Lack of attorney-client privilege
Of course, large-scale incidents can precipitate legal or regulatory action against an organization from consumers, businesses or government authorities. Organizations are especially at risk of legal actions if cybercriminals have accessed or stolen sensitive
data, such as personally identifiable information or protected health information. Parties that are suing you can use evidence in legal proceedings if you conduct security work without attorney-client privilege. Be sure to coordinate with your legal
counsel through all phases of an incident response to avoid improper disclosures.
Insufficient mitigation
Security departments often won’t fully mitigate intrusions and only take selective countermeasures. For example, an organization might decide to block suspicious or malicious internet protocol (IP) addresses during an incident, which might only motivate
the adversary to merely switch to another IP. The organization could become blind to the adversary activities, and the intrusion continues.

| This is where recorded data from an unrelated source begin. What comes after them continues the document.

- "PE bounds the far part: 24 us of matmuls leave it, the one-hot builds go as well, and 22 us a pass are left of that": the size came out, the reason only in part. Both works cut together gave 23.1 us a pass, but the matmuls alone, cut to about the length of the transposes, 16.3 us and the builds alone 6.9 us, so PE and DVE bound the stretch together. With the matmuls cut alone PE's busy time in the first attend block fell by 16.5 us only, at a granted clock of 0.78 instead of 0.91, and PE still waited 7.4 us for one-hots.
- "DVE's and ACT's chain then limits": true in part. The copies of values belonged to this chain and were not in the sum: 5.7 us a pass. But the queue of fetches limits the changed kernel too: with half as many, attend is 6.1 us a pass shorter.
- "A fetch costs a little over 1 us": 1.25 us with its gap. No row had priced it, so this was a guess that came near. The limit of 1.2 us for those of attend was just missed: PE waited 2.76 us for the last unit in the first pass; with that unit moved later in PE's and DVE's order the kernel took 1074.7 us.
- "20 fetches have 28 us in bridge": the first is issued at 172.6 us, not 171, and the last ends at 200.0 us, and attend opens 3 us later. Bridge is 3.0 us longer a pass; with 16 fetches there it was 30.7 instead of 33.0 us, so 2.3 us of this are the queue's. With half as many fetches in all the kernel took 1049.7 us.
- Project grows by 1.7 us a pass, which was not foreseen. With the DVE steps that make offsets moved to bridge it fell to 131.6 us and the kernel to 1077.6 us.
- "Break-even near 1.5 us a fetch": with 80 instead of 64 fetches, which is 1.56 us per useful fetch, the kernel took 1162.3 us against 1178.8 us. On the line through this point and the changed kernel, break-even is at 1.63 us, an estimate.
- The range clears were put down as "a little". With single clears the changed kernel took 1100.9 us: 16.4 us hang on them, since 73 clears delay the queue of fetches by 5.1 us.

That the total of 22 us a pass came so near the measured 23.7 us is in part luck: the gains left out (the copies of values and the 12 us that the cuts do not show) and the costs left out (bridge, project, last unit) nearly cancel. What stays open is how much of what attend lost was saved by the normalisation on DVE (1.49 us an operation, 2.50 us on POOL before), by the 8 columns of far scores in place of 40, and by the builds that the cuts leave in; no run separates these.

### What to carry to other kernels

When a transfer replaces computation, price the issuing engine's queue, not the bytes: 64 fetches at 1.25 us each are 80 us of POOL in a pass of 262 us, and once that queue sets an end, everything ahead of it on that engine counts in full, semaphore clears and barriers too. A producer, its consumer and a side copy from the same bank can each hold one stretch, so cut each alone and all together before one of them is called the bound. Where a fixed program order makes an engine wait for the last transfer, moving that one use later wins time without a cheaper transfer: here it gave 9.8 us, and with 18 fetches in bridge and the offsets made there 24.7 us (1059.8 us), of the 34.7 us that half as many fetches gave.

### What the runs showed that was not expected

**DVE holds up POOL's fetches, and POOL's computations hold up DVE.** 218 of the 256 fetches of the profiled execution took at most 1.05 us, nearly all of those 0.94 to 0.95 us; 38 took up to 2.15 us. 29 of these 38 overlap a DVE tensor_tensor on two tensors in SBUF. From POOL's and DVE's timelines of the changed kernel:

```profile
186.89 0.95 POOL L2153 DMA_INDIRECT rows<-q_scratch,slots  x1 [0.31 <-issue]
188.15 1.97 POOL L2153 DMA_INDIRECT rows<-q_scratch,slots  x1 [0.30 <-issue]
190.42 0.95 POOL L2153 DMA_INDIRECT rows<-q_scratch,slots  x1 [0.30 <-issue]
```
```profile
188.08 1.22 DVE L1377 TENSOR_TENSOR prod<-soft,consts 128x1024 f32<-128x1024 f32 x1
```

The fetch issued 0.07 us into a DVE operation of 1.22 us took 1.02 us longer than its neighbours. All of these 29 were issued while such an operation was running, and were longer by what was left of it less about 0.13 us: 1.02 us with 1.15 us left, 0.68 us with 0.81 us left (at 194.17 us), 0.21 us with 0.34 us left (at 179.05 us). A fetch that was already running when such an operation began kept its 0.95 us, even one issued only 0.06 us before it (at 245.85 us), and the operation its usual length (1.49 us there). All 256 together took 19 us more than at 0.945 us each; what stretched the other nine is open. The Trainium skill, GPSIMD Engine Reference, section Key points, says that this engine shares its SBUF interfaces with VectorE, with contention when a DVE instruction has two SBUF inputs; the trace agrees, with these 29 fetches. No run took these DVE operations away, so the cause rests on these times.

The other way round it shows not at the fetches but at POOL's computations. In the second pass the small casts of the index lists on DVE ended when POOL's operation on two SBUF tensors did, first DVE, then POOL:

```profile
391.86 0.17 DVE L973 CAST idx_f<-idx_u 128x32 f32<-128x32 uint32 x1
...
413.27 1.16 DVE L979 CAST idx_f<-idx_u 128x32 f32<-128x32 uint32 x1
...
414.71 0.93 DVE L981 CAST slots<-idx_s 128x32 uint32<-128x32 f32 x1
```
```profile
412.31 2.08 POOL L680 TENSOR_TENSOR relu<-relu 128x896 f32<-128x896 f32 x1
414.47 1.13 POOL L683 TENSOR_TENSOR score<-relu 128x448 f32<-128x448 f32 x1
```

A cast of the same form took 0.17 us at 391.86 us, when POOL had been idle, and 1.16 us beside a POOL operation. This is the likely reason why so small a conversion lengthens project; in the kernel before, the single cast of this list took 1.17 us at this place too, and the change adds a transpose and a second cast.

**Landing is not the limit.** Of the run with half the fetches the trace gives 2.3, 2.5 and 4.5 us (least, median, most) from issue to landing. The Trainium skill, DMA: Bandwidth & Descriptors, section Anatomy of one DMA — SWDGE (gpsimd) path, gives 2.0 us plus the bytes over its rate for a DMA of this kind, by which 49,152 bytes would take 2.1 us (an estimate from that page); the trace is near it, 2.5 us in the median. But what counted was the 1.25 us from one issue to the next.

Failure to exploit forensic findings throughout enterprise
The investigative process requires forensic findings from both the host computers that were used in the attack and the organization’s network. But if organizations haven’t been continuously and repeatedly tracking all systems, they run the risk of failing
to identify other compromised systems. Or they fail to aid in remediation steps, such as patching computers with the latest operating system, application or anti-virus software, replacing end-of-life or obsolete systems, closing network ports, etc.

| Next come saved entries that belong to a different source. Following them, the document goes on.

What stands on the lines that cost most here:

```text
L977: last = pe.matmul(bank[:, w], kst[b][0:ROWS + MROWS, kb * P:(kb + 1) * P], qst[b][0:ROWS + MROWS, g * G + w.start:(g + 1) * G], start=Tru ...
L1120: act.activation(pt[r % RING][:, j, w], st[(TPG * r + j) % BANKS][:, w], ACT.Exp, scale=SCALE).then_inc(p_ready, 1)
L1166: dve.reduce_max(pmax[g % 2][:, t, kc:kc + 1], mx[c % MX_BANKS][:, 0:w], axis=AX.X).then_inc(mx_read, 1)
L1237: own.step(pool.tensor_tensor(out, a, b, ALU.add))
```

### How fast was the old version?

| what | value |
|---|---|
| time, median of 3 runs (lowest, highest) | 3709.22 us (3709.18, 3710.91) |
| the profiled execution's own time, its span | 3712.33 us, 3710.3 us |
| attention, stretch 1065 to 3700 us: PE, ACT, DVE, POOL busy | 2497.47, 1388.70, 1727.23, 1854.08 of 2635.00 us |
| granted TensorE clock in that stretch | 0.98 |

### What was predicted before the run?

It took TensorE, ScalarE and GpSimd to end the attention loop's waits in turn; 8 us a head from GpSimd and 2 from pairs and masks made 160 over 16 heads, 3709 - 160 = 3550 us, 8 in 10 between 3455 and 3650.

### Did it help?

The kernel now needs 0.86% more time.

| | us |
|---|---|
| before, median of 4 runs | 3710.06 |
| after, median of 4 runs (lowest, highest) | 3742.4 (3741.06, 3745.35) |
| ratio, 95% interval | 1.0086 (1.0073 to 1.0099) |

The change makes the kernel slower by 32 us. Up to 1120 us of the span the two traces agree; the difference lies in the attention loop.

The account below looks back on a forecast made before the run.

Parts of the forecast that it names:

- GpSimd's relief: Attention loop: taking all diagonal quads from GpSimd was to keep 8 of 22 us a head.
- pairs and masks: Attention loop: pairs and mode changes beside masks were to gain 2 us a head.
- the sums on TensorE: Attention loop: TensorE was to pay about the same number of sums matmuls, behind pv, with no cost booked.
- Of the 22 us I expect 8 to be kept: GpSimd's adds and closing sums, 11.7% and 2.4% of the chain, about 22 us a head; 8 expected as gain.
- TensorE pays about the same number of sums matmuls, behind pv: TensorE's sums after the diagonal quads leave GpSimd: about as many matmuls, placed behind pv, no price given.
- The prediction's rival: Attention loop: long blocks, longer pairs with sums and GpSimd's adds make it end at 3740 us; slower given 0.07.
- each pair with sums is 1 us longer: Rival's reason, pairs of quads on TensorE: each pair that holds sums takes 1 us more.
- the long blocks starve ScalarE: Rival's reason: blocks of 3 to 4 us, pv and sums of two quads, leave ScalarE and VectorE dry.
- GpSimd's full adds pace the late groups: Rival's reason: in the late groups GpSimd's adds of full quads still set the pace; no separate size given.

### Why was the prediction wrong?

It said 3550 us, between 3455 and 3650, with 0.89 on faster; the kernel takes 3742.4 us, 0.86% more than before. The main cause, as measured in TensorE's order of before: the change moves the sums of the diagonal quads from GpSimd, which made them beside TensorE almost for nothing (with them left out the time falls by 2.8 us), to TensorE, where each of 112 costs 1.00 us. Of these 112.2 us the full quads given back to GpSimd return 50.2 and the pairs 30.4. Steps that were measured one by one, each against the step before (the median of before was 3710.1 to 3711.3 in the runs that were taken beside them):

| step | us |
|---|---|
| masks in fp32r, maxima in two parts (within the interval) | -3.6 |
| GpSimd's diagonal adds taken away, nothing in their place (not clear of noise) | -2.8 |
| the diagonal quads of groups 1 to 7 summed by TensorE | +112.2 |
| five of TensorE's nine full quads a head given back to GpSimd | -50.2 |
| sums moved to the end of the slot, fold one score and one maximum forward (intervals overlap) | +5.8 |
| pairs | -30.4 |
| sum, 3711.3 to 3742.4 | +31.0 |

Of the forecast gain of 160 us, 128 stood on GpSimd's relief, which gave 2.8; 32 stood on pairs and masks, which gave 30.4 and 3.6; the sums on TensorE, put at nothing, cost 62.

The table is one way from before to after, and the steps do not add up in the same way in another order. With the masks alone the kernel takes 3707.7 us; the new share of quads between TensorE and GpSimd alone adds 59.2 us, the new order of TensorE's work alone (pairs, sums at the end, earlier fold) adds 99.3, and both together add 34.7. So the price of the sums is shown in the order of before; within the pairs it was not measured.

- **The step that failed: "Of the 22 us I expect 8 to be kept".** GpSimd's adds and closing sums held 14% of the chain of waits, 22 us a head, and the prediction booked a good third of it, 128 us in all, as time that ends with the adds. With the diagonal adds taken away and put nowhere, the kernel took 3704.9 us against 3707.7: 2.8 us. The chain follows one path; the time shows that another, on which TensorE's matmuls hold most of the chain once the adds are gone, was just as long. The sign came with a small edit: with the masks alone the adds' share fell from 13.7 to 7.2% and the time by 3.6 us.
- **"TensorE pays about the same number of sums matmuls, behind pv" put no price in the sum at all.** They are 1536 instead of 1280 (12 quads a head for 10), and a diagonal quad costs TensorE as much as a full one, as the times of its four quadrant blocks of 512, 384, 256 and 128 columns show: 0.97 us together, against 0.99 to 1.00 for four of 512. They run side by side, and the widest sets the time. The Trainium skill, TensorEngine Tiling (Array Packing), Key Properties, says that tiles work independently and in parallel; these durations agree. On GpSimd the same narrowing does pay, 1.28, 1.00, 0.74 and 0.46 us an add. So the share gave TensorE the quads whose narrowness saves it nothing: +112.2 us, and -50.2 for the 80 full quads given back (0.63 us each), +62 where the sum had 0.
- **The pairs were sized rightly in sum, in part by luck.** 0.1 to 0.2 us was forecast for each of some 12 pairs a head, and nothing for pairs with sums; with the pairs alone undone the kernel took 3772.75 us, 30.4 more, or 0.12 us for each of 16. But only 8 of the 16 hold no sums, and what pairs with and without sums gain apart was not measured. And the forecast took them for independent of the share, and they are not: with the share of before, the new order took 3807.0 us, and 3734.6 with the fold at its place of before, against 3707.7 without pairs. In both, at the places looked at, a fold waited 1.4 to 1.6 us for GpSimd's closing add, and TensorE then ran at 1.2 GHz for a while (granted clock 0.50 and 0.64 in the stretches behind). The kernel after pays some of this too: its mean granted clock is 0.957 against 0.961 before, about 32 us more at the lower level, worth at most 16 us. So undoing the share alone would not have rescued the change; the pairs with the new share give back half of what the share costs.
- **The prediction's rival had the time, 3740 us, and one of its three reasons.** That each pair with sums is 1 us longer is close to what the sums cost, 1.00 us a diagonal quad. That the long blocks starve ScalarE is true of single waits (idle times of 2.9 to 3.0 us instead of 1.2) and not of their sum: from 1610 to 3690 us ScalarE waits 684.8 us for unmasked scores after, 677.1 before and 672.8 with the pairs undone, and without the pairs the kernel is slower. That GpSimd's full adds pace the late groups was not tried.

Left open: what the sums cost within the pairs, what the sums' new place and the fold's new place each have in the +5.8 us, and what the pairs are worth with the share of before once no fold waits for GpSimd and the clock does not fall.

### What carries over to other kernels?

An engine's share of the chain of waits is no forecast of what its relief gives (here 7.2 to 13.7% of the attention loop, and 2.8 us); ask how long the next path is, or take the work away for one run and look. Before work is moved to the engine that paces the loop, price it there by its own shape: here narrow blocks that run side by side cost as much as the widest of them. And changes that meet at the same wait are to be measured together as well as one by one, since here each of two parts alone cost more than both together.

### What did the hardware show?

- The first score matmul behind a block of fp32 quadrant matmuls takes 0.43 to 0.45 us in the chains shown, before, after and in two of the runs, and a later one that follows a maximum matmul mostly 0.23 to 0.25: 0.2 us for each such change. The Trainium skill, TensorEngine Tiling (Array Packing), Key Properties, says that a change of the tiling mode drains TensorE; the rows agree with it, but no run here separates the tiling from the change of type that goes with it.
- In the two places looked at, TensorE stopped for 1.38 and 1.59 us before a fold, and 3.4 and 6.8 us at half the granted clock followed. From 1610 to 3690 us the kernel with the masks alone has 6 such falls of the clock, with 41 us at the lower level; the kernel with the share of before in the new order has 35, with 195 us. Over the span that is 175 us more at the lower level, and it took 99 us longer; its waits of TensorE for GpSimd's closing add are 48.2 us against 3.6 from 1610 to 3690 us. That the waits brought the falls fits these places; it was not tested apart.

These errors can lead to adversaries regaining or maintaining access to networks via different hosts.
Questions to ask
During a cyber incident, CFEs can ask these questions to help understand key issues:
- How did the adversary compromise the environment? In other words, how did they get in?
- What occurred during the intrusion?
- What system(s) did the adversary access within the organization?
- What user account credentials did the adversary steal?
- What data, if any, did the adversary access or steal?
- Is the adversary still inside the environment?
- Has the organization preserved the affected computers, servers and network logs?
- Should we inform legal counsel (internal and/or external)?
- What remediation steps has the organization already implemented?
The views expressed are those of the contributors and not necessarily those of Ernst & Young LLP or other members of the global EY organization.
Vincent M. Walden, CFE, CPA, is a partner in Ernst & Young LLP’s Forensic & Integrity Services practice. Contact him at vincent.walden@ey.com.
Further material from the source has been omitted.